BP: You have been writing for many years, writing short stories and the Jackelian series. Do you still know the moment when and where you decided to that you wanted to become a full time author?

SH:  I started out writing reviews for game magazines back in the late eighties. That fired my interest in writing and got me interested in short fiction, and from there, full-blown novels were only a hop, skip and jump away.

BP: The Jackelian series was very well received, did you gain by writing this series valuable experience that you were able to use when you created your new series Far-called, of which the first book, In Dark Service will be released this May?

SH: I’d be willing to bet that most authors get a book behind them and think their next novel is going to be even better . . . a more refined work than the last - that their greatest book always lies in front of them. Hopefully I’ll keep on feeling like that until I peg out. I’d like to go like Jack Williamson, still writing well into my nineties.

BP: If you would have to sell In Dark Service with a single sentence how would it go?

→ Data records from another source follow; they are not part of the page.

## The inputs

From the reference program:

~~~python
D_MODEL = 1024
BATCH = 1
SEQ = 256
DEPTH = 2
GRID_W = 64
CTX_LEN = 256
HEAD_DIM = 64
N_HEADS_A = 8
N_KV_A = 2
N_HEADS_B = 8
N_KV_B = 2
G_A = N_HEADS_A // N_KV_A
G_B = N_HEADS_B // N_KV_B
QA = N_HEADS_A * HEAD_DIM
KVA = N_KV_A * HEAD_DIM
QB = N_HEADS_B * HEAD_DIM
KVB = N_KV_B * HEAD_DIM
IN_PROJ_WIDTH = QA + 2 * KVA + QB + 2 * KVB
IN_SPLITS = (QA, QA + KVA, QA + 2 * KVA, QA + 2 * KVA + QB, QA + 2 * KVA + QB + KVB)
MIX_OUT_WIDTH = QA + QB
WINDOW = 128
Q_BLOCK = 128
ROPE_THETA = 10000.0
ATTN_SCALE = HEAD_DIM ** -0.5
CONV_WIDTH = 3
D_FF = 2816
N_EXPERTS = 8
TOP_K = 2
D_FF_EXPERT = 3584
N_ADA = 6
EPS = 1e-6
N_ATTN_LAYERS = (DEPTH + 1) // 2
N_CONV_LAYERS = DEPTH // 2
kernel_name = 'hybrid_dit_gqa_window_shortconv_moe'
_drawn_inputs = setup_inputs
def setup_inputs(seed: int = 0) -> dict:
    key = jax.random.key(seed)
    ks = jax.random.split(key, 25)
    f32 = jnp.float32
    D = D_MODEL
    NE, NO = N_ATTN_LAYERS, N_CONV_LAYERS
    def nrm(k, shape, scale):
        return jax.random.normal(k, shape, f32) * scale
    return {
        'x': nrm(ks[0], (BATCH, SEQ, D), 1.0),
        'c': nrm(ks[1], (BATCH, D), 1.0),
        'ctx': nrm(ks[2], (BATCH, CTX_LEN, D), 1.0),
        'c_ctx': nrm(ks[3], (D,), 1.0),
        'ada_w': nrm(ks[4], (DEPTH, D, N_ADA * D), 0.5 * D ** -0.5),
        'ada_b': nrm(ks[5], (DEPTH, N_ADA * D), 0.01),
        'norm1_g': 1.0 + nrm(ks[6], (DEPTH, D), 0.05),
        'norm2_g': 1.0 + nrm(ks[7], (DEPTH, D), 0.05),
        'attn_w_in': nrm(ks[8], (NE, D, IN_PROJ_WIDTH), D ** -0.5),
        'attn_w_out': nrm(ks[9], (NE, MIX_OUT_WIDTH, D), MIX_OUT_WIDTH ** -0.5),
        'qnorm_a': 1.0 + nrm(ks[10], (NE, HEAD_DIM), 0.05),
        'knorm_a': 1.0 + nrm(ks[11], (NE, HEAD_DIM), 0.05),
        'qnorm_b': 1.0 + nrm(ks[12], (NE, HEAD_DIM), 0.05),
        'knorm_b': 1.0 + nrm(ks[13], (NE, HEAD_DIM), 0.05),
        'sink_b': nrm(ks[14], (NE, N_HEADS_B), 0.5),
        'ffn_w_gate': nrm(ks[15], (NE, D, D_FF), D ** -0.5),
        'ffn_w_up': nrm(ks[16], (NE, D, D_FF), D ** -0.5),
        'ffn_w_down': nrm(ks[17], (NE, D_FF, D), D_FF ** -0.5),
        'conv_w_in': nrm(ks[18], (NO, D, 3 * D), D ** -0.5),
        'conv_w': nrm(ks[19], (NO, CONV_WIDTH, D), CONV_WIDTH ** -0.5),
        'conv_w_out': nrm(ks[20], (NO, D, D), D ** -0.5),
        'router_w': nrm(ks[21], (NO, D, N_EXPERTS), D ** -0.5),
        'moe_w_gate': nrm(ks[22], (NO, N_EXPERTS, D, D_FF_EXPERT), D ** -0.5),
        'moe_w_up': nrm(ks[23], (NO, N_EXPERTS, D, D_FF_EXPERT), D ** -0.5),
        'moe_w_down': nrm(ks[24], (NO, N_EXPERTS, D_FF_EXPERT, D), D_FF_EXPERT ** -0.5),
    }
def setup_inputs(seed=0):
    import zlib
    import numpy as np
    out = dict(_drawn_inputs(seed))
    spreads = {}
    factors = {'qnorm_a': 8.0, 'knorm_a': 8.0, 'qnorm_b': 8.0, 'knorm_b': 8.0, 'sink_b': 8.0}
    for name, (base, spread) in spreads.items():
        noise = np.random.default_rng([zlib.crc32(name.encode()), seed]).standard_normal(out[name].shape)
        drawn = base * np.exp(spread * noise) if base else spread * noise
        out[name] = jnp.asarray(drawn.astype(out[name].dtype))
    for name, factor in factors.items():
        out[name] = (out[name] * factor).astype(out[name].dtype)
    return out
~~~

SH:  A father on a mission to save his son, and a son on a mission to stay alive as a slave with his friends.

BP: Jackelian ran for 6 volumes, in the announcement of In Dark Service it is mentioned that it is set in a non-Jackelian world. Was it hard for you to part with Jackelian and create a completely new atmosphere?

SH: After six books, I think I was ready for a change. Authors should always be willing to experiment. The alternative is getting stale.

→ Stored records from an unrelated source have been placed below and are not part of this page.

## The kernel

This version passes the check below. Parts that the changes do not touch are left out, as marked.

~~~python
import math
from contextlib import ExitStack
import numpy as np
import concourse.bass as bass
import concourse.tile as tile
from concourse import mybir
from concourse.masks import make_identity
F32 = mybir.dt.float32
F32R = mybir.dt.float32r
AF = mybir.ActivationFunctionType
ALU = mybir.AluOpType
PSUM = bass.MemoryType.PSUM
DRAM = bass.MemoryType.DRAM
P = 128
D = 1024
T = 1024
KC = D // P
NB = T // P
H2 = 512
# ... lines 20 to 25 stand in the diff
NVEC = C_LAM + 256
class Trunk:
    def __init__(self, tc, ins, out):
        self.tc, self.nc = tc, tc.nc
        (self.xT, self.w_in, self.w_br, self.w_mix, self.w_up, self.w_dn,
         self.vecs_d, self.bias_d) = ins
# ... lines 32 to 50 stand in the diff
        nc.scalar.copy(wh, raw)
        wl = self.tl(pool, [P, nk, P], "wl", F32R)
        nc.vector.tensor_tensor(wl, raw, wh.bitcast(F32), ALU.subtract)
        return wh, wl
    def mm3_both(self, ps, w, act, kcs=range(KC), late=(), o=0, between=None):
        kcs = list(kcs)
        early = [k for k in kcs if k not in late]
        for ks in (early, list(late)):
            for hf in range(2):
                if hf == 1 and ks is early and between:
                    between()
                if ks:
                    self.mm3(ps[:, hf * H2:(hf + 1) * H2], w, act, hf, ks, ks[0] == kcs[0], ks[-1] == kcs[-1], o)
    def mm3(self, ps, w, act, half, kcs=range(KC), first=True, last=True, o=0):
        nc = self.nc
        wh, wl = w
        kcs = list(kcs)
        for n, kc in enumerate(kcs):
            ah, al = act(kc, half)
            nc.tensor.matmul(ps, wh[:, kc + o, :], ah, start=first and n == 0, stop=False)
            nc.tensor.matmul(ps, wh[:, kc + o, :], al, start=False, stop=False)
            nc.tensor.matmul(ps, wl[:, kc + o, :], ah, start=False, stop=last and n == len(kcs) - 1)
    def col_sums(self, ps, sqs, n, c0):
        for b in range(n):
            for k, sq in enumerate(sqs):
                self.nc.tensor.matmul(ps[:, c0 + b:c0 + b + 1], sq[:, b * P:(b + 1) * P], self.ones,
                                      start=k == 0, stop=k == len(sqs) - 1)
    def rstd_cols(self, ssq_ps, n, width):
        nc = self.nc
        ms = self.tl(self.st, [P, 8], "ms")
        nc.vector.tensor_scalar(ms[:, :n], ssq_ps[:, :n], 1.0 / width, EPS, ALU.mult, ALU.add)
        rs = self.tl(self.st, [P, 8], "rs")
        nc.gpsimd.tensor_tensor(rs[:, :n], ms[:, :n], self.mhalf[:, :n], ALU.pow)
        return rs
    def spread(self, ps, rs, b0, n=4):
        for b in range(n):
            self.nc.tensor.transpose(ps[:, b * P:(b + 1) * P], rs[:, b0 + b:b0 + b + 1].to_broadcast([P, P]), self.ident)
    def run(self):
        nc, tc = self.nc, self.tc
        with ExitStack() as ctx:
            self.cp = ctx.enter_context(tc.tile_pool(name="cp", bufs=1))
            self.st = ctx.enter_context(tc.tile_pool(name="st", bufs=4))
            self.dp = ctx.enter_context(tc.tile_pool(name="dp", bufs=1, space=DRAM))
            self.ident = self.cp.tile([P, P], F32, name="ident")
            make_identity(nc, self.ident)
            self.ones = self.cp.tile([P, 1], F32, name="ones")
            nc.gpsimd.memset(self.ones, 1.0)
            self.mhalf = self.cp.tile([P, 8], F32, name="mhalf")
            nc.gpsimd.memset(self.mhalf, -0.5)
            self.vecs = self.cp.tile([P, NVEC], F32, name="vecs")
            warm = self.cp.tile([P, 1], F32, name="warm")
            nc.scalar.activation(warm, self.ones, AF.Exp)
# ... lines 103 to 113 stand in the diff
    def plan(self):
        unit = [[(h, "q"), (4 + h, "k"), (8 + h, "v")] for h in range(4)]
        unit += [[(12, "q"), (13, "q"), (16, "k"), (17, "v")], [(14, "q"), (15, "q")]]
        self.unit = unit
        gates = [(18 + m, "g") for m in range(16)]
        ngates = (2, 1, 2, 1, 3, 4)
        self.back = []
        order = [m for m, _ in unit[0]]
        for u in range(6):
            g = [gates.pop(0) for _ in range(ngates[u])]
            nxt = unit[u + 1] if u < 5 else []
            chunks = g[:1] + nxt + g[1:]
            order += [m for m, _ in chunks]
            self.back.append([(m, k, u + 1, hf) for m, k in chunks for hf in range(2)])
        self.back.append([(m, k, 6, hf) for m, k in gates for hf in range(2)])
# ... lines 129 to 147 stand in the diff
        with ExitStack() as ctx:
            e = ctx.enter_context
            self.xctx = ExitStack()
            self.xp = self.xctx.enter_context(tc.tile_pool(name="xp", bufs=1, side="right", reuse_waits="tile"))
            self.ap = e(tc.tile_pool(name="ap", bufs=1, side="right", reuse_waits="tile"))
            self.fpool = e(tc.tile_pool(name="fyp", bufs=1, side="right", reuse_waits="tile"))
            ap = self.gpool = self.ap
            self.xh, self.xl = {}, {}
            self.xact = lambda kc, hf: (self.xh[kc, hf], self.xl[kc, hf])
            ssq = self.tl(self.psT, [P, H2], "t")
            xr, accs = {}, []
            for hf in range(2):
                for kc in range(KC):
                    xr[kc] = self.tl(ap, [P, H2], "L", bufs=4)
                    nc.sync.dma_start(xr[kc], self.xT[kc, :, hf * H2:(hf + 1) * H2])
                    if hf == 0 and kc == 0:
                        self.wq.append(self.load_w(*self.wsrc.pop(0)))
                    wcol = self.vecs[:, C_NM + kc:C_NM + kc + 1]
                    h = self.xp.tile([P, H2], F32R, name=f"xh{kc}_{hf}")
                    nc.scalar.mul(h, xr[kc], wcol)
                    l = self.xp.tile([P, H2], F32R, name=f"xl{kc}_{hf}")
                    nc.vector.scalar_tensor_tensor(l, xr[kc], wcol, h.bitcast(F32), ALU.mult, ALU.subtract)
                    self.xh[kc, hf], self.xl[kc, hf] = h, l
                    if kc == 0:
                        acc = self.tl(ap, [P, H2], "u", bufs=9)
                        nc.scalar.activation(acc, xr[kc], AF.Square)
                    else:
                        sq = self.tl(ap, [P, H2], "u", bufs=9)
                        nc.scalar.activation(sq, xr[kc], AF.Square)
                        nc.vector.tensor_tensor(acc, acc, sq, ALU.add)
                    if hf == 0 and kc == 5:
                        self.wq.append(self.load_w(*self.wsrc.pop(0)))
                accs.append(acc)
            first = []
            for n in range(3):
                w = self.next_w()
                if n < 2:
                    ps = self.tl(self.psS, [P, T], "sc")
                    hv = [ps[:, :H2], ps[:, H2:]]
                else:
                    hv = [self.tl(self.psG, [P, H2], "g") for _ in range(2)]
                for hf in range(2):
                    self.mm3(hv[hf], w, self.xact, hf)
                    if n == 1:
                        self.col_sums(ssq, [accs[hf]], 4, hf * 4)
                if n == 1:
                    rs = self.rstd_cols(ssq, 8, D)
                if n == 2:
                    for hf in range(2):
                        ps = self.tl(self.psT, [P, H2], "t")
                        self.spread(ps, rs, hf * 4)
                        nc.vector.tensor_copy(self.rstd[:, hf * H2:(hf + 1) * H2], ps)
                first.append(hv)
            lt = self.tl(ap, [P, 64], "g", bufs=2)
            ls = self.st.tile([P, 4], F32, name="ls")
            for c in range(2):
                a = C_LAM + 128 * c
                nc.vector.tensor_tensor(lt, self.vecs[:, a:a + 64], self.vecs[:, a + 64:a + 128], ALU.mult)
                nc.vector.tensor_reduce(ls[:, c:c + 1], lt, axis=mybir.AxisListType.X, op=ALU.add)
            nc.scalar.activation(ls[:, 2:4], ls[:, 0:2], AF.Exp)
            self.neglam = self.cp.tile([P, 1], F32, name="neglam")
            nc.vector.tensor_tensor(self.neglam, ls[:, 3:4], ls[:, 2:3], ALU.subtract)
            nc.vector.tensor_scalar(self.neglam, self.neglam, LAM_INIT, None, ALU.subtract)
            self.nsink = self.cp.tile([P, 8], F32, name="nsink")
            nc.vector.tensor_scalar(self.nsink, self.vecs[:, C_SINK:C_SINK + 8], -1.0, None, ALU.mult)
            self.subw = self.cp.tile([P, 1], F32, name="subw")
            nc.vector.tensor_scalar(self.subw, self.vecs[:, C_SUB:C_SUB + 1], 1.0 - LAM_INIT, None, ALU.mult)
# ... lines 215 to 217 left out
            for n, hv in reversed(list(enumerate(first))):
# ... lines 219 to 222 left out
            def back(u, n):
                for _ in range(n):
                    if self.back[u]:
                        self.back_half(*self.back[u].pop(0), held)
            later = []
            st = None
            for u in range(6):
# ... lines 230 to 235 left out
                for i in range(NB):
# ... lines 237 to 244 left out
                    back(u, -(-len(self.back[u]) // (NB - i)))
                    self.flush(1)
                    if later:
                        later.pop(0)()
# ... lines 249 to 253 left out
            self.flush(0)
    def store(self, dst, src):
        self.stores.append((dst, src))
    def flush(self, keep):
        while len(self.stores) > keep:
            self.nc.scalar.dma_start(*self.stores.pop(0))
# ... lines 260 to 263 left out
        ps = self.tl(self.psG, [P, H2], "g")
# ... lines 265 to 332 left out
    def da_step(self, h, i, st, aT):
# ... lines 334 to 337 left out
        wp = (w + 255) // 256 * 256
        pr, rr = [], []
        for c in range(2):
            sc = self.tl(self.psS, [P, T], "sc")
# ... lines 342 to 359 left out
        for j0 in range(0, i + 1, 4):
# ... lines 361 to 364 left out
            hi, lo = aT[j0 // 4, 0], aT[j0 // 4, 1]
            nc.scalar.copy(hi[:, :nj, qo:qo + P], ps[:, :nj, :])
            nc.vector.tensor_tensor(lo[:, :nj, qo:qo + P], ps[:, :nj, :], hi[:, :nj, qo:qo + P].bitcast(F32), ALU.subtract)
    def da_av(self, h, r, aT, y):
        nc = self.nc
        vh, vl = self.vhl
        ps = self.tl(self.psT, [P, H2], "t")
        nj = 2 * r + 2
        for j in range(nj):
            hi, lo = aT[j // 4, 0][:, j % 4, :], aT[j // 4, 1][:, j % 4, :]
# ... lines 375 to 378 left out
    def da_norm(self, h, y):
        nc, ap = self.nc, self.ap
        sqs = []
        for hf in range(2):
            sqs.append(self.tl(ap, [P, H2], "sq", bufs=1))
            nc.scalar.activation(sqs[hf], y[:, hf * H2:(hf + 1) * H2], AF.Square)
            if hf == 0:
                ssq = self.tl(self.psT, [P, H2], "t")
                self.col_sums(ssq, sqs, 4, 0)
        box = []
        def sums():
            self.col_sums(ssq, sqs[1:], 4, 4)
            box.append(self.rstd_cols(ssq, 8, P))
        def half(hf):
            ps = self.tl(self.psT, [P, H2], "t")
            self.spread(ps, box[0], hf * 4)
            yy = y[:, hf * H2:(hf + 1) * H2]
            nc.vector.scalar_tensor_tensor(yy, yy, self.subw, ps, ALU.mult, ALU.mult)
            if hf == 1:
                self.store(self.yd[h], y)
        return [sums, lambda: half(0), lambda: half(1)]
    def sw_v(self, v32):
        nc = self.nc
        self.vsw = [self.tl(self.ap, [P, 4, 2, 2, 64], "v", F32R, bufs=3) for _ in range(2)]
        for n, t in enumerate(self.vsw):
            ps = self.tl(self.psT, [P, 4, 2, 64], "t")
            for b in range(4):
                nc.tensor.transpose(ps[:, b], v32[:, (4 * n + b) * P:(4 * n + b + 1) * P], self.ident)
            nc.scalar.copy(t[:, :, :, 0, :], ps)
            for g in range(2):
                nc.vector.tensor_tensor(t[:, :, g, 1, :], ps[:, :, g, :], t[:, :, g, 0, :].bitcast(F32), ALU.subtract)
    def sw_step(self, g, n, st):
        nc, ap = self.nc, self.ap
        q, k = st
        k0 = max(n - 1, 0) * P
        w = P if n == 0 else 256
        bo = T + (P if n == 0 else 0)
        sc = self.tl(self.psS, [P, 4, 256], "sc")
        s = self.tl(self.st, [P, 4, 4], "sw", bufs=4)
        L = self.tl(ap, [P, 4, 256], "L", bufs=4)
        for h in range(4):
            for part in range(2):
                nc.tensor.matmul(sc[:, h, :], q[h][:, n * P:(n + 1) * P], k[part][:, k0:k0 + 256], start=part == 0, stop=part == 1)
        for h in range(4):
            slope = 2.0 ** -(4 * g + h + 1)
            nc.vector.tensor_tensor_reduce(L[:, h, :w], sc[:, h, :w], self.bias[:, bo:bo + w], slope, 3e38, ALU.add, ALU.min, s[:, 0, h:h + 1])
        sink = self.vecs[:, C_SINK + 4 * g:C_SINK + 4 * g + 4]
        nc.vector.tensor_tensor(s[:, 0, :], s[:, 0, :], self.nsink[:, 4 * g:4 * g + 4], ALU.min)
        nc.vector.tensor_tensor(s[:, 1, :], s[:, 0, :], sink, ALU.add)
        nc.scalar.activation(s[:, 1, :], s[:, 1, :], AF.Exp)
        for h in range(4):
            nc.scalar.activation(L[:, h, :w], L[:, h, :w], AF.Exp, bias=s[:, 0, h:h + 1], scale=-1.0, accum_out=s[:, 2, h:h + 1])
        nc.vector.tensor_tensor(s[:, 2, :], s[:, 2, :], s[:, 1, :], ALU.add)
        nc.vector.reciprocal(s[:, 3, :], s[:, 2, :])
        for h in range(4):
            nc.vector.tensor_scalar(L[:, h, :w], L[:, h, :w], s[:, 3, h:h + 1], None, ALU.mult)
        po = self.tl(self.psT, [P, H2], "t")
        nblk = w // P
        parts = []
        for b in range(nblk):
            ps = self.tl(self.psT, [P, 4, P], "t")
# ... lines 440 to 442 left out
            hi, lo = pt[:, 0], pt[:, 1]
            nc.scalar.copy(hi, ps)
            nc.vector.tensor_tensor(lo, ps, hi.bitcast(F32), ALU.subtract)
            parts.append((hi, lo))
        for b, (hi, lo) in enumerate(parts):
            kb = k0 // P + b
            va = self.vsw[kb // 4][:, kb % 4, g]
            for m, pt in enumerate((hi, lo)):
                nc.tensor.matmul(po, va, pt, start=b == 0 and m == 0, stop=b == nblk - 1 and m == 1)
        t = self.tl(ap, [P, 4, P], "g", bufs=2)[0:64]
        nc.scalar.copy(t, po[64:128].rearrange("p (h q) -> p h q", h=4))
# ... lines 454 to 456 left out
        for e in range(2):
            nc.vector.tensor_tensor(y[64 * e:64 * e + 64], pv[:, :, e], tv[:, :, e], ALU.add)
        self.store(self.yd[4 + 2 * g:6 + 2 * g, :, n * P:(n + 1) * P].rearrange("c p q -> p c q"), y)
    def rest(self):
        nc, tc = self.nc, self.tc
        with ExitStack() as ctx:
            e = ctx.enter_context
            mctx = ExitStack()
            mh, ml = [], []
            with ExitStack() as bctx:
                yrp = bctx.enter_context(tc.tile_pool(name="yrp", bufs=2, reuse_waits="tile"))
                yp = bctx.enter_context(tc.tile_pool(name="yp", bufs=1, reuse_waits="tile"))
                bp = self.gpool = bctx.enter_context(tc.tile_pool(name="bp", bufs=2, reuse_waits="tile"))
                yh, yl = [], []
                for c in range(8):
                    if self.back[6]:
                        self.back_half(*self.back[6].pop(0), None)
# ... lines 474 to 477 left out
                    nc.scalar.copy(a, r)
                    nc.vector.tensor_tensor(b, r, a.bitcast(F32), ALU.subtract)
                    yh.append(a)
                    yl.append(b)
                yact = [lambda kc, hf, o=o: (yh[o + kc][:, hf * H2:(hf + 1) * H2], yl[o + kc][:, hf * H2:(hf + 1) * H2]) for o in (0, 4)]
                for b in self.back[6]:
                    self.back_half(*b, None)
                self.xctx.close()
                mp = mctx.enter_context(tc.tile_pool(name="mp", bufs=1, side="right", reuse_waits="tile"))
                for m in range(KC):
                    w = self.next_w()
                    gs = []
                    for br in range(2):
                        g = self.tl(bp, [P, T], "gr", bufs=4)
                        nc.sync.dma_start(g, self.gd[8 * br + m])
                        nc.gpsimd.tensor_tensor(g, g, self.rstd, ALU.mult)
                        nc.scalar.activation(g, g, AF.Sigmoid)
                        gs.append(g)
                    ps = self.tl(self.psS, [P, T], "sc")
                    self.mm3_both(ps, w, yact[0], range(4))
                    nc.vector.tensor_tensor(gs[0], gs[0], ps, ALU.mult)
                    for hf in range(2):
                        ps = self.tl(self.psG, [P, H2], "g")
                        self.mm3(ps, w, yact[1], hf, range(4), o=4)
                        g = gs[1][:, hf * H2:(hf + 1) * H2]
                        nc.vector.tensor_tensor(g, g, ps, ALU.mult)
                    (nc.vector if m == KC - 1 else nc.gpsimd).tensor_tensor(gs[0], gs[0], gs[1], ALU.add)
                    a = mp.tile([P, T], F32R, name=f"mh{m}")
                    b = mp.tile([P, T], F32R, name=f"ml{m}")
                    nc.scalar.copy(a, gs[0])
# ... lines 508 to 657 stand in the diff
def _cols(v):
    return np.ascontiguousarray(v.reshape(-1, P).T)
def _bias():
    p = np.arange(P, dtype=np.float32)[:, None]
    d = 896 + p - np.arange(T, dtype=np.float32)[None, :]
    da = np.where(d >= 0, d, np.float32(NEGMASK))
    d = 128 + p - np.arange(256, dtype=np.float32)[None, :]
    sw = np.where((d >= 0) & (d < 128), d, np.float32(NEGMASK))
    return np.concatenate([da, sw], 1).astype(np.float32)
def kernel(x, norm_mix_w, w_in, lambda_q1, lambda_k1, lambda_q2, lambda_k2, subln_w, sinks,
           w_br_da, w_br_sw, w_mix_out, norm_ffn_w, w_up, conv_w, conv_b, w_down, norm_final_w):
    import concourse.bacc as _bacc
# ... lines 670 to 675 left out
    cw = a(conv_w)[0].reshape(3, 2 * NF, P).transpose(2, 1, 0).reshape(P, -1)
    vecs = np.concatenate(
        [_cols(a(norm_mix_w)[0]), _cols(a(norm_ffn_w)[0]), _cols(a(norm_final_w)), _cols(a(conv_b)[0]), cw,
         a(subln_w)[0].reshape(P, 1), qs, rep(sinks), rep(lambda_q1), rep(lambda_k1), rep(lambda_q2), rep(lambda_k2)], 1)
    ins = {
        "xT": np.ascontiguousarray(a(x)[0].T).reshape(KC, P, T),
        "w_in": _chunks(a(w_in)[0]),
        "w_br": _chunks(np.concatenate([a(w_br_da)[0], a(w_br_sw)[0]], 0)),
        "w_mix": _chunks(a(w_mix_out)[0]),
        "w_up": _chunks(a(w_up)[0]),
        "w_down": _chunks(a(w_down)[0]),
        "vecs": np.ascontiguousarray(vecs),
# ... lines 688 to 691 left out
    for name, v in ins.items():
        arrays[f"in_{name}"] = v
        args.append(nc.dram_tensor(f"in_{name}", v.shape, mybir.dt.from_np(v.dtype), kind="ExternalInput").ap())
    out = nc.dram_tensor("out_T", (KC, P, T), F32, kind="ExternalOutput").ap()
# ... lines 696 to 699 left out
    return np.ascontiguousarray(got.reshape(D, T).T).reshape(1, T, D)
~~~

BP: What was for you the hardest part when you were writing In Dark Service?

SH: The hardest part is usually starting out for me. It feels like you’re staring up a mountain slope with a boulder in front of you that needs rolling. You push and push, and then it starts slowly moving.

BP: Besides the hardest part in writing, which chapter or scene did you enjoy writing about the most?

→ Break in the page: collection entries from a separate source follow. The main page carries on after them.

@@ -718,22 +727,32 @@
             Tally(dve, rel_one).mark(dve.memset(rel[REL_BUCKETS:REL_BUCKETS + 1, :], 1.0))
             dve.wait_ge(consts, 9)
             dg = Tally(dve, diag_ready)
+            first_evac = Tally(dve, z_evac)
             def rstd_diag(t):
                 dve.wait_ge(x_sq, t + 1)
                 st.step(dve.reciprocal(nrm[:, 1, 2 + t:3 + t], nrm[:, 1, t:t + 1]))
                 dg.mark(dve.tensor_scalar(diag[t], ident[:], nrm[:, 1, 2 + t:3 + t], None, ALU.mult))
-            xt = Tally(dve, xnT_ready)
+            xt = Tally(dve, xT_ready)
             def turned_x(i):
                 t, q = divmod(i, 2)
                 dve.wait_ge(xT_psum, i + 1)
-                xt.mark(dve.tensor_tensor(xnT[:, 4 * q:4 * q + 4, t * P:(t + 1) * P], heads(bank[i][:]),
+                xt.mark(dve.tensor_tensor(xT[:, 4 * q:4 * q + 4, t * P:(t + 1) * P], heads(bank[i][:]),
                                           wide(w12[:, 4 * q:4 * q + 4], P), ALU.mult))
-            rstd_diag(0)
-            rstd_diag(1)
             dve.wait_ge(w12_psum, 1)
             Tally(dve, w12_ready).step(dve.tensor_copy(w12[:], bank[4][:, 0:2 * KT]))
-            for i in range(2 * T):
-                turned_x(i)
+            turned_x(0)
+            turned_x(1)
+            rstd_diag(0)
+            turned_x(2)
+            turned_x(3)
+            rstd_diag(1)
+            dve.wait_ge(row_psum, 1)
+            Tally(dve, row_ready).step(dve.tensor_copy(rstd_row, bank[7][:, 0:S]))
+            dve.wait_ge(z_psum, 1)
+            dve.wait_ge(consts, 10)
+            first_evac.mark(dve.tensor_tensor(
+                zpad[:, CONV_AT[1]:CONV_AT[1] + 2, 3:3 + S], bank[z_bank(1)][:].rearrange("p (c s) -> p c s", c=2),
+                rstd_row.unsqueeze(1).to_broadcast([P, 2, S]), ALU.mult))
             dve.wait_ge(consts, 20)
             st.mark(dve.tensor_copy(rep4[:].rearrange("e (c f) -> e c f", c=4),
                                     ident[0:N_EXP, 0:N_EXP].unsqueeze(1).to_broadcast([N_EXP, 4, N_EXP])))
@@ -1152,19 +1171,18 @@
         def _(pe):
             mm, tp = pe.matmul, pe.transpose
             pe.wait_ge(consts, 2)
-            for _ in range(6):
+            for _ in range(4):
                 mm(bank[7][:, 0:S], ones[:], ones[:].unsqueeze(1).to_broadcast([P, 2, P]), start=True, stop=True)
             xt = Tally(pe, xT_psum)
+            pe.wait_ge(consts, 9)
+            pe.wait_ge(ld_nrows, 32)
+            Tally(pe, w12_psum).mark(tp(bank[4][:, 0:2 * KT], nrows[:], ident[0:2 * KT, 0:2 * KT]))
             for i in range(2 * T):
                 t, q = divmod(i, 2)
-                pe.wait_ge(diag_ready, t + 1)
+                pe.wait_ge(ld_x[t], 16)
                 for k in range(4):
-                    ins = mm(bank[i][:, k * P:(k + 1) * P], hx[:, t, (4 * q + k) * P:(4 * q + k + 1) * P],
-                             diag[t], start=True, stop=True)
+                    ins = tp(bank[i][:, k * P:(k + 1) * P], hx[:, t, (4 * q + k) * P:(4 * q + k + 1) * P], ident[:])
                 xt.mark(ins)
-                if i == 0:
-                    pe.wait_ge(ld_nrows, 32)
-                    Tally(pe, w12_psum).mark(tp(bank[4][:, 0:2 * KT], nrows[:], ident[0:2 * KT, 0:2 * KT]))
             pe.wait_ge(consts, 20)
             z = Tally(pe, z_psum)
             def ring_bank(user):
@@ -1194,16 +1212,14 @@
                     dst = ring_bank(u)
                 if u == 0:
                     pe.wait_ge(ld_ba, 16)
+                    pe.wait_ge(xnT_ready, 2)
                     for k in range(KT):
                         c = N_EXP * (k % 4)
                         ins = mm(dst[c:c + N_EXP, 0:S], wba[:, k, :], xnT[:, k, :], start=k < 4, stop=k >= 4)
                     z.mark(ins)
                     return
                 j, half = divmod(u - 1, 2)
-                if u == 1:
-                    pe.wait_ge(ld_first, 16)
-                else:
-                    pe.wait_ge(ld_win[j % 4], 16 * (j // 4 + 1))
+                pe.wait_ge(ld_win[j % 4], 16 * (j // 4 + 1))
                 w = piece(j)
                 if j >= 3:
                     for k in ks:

SH: I usually try to stick a BBB at the end (bloody big battle). They’re always the greatest fun to write.

BP: In Dark Service is the first book in a completely new fantasy series called: Far-called, can you tell us a bit more about what this series is about?

SH: It’s about two families – the Carnehans and Landors - stuck in the nub-end of a backward, rural kingdom. Slavers strike the town they live in and carry away all the youngsters to sell. The town mounts a rescue expedition, hampered by the fact that the world, Pellas, is an amazingly large one, and their lost people could be anywhere in it. Those taken have to survive as slaves in a hellish environment. Those in the rescue expedition face their own kind of hell as they track down the missing.

BP: The first book in the Far-called series is set to be released this May, if you were given the chance to retract your book from publishing and make one final change would you do so? If yes, which part and why?

SH: I would probably resist such a temptation. I might look at how the characters have developed over the later novels and retrofit a few small changes in to accommodate what I know now, I guess.

BP: have you already mapped out how many volumes the Far-called series will run?

SH: At least two more. After that, we’ll see.

BP: DO you still have any other projects besides Far-called that you would like to pursue in the near future?

SH: I’m currently writing a short story set in another author’s world as part of an anthology. It’s the first time I’ve done something like that – more for fun than anything else, It has to be said.

BP: everyone enjoys science fiction and fantasy in their own way, what do you like most about reading and writing it?

SH: I just want to say one word to you, Benjamin, just one word: plastics. No, actually it would have to be: IMAGINATION. If I’m not receiving it in a novel I’m reading, or generating it in one I’m writing, I’m on the wrong track.

BP: and just lastly, if you would have to give your top five favourite books, which would they be?

SH: For SFF they would be  (1) The Legion of Space by Jack Williamson (2)  First Lensman by E.E. Doc Smith (3) Neuromancer by William Gibson (4) The Return of the King by J.R.R. Tolkien (5) Legend by David Gemmell. I’d have a different list for crime, thrillers, historicals, literary fiction and the other genres I read.

BP: Thank you very much for your time Stephen and good luck with your future writing projects!